Maurice Schexnayder (August 13, 1895 - January 23, 1981) was an American prelate of the Roman Catholic Church. He served as bishop of the Diocese of Lafayette in Louisiana from 1956 to 1972.

==Biography==

=== Early life ===
Maurice Schexnayder was born on August 13, 1895, in Wallace, Louisiana, to Adam and Jeanne Marie (née Dutreix) Schexnayder. After attending schools in Wallace and New Orleans, Louisiana, he entered St. Joseph College Seminary near Covington, Louisiana in 1916. He then attended St. Mary Seminary in Baltimore, Maryland, before furthering his studies at the Pontifical North American College in Rome.

=== Priesthood ===
Schexnayder was ordained to the priesthood for the Archdiocese of New Orleans in Rome by Archbishop Giuseppe Palica on April 12, 1925. Following his return to Louisiana, the archdiocese assigned him as a curate at St. John the Evangelist Parish in Plaquemine. In 1929, he was appointed chaplain of the Newman Club at Louisiana State University in Baton Rouge, Louisiana. Schexnayder also served as state chaplain of the Knights of Columbus (1932–1944) and pastor of St. Francis de Sales Parish in Houma, Louisiana (1946–1950). The Vatican named Schexnayder as domestic prelate in 1947.

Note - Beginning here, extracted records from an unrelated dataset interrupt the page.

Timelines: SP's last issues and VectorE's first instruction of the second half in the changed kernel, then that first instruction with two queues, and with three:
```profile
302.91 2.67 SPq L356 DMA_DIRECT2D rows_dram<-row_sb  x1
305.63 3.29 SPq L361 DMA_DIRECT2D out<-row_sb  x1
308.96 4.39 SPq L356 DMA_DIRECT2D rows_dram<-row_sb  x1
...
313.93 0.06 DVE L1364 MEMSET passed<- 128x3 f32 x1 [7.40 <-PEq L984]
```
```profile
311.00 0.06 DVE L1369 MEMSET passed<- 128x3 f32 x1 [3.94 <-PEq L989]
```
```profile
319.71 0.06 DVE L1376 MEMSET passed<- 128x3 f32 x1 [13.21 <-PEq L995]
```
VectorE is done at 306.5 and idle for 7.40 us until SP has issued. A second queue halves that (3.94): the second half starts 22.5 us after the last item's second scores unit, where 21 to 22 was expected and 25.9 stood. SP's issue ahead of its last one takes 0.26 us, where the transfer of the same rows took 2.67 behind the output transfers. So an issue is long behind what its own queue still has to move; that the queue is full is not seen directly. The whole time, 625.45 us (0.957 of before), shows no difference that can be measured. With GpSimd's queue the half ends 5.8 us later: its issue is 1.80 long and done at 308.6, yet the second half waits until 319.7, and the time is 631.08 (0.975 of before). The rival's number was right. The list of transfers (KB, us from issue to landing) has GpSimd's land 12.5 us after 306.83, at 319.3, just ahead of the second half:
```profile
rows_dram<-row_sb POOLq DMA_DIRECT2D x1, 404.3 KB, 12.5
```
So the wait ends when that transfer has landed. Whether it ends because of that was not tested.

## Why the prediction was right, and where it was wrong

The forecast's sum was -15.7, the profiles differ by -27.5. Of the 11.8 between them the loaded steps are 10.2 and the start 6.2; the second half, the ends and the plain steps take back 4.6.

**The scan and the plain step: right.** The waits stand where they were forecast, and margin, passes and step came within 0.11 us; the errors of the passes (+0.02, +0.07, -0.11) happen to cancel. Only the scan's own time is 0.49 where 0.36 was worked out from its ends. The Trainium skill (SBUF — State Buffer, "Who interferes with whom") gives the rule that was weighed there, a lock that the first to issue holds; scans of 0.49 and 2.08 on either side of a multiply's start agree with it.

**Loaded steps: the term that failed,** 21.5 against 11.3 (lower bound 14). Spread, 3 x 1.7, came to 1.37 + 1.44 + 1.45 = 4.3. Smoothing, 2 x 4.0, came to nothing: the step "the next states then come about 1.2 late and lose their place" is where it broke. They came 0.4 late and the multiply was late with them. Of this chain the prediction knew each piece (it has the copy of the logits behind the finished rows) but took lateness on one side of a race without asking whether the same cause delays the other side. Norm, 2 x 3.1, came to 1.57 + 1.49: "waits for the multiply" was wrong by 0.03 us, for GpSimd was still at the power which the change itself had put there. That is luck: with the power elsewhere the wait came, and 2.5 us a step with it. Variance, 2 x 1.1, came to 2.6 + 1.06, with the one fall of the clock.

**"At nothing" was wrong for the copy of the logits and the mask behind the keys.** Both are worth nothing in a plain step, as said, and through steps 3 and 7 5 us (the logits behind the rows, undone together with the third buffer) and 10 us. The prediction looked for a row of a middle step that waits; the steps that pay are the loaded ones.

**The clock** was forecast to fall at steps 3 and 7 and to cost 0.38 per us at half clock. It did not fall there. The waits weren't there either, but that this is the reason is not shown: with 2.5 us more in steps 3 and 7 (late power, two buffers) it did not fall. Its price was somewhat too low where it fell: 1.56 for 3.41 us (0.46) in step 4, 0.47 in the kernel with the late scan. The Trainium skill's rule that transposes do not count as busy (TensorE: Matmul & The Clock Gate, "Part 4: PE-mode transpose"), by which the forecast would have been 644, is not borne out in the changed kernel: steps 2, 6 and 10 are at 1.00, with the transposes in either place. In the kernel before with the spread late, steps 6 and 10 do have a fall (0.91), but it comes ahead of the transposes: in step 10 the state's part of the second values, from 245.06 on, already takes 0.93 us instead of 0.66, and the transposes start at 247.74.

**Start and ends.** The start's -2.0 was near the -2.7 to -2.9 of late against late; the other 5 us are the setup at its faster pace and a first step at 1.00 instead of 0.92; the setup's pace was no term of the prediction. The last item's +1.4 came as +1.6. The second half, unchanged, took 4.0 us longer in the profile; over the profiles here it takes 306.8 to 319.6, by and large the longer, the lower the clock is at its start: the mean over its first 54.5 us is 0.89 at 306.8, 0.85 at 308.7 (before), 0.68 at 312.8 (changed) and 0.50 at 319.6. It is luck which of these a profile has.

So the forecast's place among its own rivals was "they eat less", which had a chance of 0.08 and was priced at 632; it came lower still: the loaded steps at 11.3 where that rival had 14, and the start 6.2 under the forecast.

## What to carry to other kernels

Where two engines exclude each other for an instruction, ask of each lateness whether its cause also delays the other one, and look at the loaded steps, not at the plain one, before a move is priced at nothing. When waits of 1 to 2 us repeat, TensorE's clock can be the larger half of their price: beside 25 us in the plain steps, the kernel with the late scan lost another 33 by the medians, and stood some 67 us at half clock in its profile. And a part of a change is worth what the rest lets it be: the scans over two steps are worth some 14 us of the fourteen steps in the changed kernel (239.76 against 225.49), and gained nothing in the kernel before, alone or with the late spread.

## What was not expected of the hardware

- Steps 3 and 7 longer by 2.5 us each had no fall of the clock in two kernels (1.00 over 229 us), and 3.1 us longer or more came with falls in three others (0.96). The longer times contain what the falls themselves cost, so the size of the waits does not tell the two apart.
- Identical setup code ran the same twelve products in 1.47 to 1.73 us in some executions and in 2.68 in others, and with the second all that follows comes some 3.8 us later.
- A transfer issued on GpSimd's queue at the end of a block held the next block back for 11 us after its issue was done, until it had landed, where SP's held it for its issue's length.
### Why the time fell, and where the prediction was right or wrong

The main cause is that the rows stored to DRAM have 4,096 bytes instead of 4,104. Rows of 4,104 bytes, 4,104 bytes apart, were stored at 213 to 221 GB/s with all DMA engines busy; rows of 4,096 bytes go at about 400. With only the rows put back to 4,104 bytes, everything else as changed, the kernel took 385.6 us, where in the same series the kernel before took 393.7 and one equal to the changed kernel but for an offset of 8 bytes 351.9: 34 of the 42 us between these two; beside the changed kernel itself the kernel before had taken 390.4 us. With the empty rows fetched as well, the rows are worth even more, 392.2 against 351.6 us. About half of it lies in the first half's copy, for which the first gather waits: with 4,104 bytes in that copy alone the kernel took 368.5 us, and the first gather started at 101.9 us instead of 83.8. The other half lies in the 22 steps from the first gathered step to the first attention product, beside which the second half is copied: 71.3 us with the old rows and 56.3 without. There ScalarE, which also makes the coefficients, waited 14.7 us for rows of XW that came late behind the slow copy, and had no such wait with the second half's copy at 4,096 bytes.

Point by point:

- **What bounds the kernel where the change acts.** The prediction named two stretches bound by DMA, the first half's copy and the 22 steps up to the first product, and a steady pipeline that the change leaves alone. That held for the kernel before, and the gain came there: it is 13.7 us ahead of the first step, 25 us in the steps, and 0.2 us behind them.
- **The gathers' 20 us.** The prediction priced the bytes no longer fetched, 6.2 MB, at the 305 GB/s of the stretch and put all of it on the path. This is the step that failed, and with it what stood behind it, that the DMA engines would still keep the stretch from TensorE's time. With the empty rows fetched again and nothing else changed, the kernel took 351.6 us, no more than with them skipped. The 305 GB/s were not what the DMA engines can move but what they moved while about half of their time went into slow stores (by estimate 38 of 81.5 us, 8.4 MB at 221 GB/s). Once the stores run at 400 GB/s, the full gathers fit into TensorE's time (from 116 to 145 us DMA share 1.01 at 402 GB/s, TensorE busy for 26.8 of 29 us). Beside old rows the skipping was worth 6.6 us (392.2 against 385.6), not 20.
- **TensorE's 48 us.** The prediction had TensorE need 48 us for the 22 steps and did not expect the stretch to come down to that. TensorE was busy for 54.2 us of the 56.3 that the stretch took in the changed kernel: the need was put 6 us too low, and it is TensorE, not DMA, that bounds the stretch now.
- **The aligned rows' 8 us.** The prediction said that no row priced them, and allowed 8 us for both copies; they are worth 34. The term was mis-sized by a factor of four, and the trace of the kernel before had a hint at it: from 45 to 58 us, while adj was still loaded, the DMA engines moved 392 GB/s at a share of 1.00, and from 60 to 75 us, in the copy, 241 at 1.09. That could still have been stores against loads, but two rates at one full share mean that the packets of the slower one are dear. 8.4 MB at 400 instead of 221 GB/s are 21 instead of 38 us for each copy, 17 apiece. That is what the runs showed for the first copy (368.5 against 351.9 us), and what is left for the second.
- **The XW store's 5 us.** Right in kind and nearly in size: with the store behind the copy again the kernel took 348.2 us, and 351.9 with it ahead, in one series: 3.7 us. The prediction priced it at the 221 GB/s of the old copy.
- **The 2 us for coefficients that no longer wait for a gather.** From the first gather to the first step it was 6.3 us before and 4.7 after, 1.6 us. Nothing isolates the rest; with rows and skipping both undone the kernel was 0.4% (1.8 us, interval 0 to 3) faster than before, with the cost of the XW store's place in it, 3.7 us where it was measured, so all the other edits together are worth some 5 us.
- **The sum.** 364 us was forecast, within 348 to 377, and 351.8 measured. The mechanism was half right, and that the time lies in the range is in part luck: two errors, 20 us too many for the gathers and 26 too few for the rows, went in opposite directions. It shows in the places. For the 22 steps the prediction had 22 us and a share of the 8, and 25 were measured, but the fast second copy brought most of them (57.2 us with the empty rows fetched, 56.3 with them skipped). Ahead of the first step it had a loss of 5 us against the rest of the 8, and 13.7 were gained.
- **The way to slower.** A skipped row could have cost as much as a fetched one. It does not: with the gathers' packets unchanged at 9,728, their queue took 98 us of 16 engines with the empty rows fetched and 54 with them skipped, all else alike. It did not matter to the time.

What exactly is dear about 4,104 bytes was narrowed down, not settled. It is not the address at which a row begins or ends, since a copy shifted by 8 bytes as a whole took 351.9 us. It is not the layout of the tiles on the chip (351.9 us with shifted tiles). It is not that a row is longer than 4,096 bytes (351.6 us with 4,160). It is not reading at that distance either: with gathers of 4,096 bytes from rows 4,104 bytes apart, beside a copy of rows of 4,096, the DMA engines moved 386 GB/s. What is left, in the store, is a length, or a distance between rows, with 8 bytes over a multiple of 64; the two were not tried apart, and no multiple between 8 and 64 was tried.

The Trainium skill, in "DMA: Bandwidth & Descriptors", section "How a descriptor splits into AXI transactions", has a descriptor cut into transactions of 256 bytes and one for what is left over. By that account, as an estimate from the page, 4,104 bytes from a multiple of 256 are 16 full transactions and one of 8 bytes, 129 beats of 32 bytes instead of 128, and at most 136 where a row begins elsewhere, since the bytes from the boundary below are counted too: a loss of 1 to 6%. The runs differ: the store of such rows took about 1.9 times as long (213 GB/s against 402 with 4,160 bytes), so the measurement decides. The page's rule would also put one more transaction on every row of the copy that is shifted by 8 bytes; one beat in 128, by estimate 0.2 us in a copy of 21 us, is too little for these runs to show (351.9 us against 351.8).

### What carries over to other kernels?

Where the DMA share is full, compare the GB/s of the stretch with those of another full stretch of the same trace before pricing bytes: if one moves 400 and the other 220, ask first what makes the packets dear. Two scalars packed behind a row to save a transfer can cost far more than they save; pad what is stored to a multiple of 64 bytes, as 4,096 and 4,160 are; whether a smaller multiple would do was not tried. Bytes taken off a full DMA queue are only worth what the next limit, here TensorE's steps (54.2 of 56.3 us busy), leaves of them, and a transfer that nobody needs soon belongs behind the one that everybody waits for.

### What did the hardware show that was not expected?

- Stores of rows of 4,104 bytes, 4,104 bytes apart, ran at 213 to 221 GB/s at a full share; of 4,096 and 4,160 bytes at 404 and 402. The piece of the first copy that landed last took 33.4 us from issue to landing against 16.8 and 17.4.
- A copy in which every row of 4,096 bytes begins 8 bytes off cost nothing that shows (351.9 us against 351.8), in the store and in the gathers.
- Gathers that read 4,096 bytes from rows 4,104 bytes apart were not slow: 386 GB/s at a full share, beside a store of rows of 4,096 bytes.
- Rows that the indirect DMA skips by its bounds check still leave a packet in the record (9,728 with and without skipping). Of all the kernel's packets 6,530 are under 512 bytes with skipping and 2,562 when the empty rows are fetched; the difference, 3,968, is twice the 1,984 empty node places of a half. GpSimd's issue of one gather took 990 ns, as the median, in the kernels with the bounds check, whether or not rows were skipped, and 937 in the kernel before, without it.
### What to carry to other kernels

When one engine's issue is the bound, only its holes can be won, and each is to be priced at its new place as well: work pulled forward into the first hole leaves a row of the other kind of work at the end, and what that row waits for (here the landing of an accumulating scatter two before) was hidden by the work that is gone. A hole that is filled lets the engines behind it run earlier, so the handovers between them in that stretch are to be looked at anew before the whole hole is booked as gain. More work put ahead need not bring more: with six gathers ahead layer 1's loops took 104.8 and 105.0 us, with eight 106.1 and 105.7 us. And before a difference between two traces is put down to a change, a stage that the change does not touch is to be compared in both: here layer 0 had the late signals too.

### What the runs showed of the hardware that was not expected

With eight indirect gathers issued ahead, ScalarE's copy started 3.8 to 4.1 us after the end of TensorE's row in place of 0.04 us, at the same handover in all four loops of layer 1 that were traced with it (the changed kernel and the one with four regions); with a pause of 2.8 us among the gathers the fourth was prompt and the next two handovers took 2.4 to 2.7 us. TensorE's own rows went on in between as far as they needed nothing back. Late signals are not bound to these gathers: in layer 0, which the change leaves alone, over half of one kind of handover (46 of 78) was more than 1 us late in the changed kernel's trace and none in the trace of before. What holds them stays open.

=== Auxiliary Bishop and Bishop of Lafayette in Louisiana ===
On December 11, 1950, Schexnayder was appointed auxiliary bishop of Lafayette in Louisiana and titular bishop of Tuscamia by Pope Pius XII. He received his episcopal consecration on February 22, 1951, from Archbishop Amleto Cicognani, with Bishops Jules Jeanmard and Louis Caillouet serving as co-consecrators. In addition to his episcopal duties, he served as pastor of St. Michael Parish in Crowley, Louisiana.

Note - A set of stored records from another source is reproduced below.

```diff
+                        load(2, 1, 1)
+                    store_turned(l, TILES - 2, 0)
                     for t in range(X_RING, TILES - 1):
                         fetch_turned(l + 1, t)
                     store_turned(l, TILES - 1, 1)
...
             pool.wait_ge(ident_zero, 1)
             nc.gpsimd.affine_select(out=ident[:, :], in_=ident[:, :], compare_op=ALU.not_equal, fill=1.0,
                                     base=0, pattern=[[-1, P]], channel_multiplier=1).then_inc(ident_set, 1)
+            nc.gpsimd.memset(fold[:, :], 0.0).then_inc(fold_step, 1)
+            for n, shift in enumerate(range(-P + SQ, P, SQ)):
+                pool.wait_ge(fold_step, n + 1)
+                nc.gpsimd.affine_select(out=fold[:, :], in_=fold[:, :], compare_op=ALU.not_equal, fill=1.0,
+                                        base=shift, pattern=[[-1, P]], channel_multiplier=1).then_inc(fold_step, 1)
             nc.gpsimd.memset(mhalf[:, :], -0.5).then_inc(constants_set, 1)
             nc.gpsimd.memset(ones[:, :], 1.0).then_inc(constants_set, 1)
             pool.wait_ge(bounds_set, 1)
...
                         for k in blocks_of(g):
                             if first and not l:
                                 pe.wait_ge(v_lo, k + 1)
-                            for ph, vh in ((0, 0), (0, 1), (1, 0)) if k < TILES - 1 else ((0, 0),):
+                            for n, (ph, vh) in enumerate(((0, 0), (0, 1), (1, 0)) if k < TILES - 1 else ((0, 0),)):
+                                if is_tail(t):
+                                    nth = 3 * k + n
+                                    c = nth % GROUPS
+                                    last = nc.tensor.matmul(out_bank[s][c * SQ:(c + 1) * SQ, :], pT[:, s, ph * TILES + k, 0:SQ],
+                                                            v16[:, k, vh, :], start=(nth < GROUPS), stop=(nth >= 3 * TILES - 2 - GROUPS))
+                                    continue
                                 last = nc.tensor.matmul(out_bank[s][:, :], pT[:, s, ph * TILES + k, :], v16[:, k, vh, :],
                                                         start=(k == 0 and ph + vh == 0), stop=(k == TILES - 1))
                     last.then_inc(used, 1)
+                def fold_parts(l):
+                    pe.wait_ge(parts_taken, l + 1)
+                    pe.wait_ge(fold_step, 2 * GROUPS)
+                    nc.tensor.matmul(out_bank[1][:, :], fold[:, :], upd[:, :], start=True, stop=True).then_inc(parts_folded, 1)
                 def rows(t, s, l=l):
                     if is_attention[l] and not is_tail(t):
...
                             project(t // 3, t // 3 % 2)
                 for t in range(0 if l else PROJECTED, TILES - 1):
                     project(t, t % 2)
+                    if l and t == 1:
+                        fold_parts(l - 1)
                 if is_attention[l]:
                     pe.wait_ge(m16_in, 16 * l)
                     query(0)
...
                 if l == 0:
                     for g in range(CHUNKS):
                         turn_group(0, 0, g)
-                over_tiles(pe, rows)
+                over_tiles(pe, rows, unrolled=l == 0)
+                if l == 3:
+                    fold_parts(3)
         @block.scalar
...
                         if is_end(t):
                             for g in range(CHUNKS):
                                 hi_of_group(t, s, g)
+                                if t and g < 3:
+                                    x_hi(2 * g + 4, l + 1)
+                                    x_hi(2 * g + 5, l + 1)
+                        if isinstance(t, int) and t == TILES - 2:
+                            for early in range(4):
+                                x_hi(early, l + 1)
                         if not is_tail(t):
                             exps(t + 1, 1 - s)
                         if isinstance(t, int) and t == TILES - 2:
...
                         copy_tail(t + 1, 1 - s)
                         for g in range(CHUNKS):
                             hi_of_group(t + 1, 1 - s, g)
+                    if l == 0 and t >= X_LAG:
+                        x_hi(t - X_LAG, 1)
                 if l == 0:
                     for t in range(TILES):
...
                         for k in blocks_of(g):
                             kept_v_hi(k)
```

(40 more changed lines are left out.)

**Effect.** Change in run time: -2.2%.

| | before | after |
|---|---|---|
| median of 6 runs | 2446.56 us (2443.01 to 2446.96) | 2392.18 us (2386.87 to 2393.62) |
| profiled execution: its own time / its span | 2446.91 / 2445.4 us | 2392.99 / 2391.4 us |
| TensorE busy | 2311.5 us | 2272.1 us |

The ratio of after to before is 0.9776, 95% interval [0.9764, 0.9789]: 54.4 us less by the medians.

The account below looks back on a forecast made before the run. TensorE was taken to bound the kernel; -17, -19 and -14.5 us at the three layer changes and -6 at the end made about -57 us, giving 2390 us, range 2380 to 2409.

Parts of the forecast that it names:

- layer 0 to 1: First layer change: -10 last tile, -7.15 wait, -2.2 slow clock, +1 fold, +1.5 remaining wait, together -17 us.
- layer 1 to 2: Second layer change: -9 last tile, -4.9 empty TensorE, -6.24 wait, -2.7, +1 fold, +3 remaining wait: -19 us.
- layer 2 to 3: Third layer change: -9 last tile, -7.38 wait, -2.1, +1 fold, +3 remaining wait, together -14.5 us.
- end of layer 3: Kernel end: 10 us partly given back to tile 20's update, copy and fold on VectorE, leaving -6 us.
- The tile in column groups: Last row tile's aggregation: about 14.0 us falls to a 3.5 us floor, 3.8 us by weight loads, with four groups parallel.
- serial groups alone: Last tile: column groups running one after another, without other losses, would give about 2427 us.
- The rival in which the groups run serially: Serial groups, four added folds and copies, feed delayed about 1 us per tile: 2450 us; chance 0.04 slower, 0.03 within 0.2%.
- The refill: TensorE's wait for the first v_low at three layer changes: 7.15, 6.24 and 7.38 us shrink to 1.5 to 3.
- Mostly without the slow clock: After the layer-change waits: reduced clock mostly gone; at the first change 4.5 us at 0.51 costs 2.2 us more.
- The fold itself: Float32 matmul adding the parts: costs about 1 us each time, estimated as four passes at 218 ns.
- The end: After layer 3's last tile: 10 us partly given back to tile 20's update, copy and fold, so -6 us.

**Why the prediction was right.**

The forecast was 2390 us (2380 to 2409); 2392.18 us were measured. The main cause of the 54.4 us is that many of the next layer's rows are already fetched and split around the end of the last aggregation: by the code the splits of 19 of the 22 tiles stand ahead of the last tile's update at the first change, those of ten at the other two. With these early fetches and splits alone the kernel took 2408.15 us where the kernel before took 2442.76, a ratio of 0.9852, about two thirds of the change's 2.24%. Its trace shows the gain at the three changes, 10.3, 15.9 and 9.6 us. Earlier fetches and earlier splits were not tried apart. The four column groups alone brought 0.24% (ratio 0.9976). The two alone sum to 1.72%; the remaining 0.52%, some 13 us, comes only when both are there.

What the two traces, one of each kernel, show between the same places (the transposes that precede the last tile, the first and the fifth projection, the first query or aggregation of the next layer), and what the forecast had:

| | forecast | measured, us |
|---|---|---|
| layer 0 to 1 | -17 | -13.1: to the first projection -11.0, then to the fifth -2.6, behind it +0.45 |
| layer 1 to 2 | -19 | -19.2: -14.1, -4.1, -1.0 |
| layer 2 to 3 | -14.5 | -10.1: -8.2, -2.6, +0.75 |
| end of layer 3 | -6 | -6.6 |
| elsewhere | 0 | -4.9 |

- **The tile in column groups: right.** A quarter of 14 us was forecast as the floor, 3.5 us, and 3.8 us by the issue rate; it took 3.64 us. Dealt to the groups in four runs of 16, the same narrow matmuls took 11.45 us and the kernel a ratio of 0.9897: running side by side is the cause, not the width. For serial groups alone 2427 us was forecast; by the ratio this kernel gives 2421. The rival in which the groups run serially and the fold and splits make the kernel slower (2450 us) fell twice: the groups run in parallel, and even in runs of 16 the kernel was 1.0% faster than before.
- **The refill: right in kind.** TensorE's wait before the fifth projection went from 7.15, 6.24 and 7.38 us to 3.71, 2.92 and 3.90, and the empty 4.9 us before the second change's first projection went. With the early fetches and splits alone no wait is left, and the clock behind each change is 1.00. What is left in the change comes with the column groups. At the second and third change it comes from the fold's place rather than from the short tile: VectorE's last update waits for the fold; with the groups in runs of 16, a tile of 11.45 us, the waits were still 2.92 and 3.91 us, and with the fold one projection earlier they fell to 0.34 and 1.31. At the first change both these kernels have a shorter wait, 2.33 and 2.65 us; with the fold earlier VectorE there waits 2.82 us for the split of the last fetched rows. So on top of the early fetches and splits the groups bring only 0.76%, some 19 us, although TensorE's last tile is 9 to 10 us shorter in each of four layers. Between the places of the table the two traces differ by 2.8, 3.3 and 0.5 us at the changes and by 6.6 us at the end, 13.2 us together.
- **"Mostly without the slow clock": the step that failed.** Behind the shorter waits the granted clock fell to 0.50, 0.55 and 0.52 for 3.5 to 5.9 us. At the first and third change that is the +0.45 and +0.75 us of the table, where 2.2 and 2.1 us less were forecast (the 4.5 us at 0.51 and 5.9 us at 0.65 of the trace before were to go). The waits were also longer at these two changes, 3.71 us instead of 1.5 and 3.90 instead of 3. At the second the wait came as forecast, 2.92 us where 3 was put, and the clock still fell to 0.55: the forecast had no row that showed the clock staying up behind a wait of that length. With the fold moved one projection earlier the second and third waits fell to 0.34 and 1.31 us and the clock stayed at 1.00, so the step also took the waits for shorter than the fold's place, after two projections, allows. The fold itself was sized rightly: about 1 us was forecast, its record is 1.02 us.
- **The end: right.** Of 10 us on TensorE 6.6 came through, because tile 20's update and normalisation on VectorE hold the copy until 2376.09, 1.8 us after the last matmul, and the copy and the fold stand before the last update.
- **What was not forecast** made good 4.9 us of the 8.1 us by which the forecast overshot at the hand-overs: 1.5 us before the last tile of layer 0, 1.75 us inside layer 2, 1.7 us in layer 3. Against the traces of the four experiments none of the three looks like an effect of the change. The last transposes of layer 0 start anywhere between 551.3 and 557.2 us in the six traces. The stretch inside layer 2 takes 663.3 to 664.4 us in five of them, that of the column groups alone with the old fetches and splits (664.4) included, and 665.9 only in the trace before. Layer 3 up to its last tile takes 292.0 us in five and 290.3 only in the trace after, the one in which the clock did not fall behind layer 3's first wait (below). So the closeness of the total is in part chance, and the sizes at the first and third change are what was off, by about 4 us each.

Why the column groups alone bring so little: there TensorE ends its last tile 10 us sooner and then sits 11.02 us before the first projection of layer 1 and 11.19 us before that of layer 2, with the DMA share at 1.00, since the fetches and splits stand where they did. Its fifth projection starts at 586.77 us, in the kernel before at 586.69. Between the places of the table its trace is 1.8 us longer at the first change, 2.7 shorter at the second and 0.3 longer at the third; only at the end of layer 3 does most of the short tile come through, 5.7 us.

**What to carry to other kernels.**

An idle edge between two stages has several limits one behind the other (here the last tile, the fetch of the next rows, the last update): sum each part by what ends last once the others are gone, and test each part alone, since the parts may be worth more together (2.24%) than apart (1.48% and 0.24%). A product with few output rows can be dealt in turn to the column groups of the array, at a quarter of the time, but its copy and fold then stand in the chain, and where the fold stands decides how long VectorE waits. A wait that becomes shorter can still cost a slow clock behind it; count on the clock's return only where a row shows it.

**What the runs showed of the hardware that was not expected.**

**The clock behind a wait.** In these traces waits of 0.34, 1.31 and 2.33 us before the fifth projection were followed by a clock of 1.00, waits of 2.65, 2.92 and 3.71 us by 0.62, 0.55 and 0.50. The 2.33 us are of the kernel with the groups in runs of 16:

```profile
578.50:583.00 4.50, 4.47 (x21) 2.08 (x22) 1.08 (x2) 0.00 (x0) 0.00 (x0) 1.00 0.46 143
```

Upon the resignation of Jeanmard, Schexnayder was named the second bishop of Lafayette in Louisiana by Pius XII on March 13, 1956. During his tenure, he built a new chancery building, expanded Immaculata Minor Seminary, established thirty-one parishes, and ordained eighty-one priests. In 1961, he established St. Eugene Catholic Parish in Grand Chenier in Cameron Parish. Schexnayder attended all four sessions of the Second Vatican Council in Rome between 1962 and 1965.

=== Retirement and legacy ===
On November 7, 1972, Pope Paul VI accepted Schexnayder's resignation as bishop of Lafayette in Louisiana. Maurice Schexnayder died in Lafayette on January 23, 1981, at age 85. He is buried at the Cathedral of Saint John the Evangelist in Lafayette.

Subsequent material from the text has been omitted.